Restoring Hearing With Beams of Light | IEEE Spectrum
There’s a popular misconception that cochlear implants restore natural hearing. In fact, these marvels of engineering give people a new kind of “electric hearing” that they must learn how to use.
Natural hearing results from vibrations hitting tiny structures called hair cells within the cochlea in the inner ear. A cochlear implant bypasses the damaged or dysfunctional parts of the ear and uses electrodes to directly stimulate the cochlear nerve, which sends signals to the brain. When my hearing-impaired patients have their cochlear implants turned on for the first time, they often report that voices sound flat and robotic and that background noises blur together and drown out voices. Although users can have many sessions with technicians to “tune” and adjust their implants’ settings to make sounds more pleasant and helpful, there’s a limit to what can be achieved with today’s technology.

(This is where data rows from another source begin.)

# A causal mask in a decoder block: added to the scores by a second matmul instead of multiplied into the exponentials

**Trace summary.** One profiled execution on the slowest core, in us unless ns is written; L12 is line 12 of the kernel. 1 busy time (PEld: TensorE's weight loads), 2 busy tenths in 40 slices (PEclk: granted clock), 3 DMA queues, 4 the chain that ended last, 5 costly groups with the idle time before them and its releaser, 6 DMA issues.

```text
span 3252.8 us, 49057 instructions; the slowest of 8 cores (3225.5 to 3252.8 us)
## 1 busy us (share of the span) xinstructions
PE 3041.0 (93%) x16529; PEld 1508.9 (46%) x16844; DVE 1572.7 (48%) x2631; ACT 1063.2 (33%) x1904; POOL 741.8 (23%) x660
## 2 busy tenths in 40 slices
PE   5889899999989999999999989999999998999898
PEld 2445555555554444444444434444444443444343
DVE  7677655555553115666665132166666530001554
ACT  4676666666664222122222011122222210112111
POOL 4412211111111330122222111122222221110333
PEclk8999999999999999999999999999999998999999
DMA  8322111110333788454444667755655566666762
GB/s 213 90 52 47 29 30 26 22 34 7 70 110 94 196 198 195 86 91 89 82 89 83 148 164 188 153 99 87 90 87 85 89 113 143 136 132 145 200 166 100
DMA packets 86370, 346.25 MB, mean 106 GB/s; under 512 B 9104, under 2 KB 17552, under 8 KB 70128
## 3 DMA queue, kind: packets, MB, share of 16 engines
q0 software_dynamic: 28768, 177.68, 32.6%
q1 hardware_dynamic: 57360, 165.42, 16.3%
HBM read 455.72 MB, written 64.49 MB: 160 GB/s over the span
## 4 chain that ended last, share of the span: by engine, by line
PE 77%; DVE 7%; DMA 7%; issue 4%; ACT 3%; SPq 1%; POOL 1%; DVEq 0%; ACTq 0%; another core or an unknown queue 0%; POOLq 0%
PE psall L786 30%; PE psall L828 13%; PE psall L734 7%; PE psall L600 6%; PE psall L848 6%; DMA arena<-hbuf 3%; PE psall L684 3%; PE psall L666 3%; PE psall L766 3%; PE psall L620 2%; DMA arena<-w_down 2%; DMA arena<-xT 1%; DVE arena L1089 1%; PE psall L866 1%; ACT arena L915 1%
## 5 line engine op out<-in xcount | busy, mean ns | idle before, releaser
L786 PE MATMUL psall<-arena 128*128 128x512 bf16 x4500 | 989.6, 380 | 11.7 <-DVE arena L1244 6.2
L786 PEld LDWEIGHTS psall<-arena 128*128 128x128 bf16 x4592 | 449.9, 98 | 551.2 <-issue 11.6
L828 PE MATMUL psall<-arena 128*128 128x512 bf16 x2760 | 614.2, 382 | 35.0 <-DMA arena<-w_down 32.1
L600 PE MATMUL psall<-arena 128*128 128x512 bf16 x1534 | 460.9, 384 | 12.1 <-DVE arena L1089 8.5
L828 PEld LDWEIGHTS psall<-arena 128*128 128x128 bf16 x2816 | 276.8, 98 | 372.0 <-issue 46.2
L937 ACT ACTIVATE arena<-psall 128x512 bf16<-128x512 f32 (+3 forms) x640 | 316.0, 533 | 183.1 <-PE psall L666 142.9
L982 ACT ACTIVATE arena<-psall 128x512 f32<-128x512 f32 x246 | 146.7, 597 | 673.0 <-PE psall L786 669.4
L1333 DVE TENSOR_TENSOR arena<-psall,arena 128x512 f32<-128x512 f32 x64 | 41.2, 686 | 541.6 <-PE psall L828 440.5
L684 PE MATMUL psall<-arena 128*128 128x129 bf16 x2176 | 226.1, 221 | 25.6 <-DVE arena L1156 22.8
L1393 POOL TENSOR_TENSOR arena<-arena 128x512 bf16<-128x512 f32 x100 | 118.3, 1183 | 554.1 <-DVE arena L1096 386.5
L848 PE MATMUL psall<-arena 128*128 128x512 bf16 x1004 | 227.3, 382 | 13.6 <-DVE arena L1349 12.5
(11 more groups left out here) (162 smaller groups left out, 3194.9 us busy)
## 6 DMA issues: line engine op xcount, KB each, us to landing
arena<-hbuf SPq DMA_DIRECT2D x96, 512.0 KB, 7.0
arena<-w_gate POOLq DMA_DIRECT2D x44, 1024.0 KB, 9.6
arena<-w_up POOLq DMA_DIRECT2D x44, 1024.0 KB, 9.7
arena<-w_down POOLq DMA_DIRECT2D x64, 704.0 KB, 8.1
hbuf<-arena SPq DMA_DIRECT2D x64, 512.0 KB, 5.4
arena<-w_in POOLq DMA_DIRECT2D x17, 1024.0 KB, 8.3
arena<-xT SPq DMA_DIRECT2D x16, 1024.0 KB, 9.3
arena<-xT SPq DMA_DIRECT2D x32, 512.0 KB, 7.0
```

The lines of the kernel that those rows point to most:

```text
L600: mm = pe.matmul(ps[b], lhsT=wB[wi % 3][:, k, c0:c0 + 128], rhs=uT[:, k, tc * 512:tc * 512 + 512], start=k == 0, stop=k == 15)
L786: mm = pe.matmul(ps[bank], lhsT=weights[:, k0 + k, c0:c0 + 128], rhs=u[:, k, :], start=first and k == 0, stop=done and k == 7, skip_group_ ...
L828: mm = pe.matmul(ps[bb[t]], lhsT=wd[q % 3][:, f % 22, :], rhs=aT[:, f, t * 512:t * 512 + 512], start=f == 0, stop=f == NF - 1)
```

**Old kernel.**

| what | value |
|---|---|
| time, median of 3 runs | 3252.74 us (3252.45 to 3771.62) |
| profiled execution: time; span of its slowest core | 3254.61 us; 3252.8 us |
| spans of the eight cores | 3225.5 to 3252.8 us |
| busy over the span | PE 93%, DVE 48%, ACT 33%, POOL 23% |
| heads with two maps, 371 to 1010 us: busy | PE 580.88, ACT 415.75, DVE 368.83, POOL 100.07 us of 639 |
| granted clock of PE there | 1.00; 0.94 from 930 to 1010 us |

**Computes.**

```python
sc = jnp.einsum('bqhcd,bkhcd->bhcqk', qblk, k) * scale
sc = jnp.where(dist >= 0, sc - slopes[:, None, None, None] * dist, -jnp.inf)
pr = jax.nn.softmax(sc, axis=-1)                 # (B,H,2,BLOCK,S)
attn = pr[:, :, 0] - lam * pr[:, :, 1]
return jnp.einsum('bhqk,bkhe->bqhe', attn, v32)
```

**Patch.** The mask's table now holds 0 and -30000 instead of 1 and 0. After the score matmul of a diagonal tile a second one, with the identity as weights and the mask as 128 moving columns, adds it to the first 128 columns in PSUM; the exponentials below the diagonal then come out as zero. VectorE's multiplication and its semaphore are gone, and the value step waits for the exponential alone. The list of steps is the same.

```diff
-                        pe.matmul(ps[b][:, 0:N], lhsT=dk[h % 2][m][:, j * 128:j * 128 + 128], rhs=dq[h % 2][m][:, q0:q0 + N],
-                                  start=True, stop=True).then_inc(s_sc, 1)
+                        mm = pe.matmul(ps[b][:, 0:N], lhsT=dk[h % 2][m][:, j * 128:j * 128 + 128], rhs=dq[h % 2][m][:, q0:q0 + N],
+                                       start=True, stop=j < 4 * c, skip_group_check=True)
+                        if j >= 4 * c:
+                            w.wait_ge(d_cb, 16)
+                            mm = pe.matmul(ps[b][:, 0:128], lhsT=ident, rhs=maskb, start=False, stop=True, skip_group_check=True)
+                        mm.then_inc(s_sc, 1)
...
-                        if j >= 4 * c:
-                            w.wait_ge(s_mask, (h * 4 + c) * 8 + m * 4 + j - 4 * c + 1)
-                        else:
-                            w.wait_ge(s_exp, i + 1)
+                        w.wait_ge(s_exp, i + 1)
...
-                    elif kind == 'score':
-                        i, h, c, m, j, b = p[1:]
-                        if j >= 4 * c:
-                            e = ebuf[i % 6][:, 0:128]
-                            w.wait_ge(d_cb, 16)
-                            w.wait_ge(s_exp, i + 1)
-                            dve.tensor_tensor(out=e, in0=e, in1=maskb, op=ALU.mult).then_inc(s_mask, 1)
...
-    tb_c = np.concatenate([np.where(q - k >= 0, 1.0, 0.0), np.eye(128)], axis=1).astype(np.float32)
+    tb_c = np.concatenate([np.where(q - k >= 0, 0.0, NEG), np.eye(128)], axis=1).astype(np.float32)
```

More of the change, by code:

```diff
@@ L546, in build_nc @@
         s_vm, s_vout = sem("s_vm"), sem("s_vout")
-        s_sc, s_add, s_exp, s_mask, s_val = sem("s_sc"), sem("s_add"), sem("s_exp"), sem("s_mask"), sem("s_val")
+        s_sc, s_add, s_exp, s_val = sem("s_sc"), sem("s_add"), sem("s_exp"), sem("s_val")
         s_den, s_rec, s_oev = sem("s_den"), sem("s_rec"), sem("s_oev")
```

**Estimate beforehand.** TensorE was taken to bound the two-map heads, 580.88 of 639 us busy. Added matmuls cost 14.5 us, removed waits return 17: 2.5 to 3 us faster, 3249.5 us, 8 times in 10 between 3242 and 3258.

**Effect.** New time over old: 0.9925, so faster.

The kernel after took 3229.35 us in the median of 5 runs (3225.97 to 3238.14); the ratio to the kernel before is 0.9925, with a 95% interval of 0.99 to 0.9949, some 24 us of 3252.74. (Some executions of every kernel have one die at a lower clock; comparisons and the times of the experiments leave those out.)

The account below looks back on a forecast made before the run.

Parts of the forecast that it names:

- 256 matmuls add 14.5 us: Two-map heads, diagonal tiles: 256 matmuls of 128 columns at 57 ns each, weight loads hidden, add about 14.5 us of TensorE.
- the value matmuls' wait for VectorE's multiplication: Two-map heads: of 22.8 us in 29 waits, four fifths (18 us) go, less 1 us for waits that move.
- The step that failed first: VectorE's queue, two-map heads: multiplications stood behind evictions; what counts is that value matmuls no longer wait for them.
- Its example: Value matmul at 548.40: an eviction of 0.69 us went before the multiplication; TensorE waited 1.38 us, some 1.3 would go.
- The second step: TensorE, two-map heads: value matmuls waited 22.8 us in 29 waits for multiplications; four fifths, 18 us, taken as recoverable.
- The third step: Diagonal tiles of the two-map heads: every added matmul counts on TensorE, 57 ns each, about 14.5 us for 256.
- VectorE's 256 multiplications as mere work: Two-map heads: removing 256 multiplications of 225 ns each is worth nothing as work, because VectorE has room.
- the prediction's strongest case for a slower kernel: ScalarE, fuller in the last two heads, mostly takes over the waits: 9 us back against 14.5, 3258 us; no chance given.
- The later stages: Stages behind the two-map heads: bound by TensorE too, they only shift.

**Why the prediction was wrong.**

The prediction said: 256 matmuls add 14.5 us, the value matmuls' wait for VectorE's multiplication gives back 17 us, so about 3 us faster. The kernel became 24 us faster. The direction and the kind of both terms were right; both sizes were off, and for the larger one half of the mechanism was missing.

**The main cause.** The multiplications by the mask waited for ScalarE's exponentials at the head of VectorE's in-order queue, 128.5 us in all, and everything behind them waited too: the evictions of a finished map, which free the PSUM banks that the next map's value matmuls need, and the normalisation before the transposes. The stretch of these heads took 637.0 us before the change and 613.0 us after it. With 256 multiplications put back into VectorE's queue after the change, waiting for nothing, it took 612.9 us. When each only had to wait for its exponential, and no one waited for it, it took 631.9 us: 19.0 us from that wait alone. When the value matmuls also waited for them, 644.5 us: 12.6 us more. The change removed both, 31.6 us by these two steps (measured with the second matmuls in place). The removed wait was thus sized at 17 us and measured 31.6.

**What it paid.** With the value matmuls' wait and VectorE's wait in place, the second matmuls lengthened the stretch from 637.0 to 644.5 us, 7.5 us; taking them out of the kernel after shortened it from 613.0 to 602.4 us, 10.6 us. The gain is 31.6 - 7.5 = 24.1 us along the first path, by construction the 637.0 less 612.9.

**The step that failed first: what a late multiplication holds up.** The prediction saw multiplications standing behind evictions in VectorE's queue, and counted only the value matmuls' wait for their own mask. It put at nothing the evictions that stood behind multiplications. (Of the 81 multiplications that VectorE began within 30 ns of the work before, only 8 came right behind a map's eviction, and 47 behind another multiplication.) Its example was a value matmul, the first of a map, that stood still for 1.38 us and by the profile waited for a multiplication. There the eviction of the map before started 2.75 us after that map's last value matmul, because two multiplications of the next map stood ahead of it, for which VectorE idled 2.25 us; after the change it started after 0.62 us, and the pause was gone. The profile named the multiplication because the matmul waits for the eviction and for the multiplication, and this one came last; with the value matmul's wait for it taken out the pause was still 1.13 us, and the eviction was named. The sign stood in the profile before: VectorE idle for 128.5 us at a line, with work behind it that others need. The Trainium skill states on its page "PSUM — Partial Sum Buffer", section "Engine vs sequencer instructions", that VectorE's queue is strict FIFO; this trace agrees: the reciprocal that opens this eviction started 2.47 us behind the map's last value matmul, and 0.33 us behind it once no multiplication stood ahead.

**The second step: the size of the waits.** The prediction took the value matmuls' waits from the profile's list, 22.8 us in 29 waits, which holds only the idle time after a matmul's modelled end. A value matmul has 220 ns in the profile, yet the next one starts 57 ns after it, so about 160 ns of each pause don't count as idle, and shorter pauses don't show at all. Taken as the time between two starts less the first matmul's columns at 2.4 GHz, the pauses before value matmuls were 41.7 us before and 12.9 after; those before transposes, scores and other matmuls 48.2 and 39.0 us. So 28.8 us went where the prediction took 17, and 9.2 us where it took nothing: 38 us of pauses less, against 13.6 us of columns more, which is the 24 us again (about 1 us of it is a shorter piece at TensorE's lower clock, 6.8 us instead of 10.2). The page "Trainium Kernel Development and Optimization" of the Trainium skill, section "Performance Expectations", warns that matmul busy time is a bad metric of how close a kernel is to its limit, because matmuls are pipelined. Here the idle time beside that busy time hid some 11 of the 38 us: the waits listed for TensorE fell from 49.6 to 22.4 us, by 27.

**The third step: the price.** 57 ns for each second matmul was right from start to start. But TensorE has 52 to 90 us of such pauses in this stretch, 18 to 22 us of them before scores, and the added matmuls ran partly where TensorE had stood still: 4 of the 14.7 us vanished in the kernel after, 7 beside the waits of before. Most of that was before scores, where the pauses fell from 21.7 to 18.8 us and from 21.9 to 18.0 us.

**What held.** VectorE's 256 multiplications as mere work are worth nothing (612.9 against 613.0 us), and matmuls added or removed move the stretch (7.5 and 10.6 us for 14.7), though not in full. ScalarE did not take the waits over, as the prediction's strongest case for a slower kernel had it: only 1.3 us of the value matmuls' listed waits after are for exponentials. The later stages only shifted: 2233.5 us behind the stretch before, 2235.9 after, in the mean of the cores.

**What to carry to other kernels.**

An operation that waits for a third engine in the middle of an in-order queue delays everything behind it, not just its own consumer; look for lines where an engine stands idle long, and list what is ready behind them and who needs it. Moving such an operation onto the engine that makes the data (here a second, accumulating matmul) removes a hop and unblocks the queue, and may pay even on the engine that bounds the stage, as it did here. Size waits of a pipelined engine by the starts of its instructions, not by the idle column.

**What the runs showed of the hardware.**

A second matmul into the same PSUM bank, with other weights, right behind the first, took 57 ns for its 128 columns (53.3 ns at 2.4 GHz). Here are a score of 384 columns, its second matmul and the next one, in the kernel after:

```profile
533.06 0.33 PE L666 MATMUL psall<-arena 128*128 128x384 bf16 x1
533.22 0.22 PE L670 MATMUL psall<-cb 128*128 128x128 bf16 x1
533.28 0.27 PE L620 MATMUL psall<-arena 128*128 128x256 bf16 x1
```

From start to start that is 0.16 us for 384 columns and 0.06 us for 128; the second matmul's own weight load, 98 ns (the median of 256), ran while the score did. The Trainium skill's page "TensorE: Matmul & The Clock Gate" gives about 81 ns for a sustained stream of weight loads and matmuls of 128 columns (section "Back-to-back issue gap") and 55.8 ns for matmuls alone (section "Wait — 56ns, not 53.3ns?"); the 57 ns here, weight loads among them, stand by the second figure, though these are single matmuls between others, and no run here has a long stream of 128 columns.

I have been an otolaryngologist for more than two decades. My patients tell me they want more natural sound, more enjoyment of music, and most of all, better comprehension of speech, particularly in settings with background noise—the so-called cocktail party problem. For 15 years, my team at the University of Göttingen, in Germany, has been collaborating with colleagues at the University of Freiburg and beyond to reinvent the cochlear implant in a strikingly counterintuitive way: using light.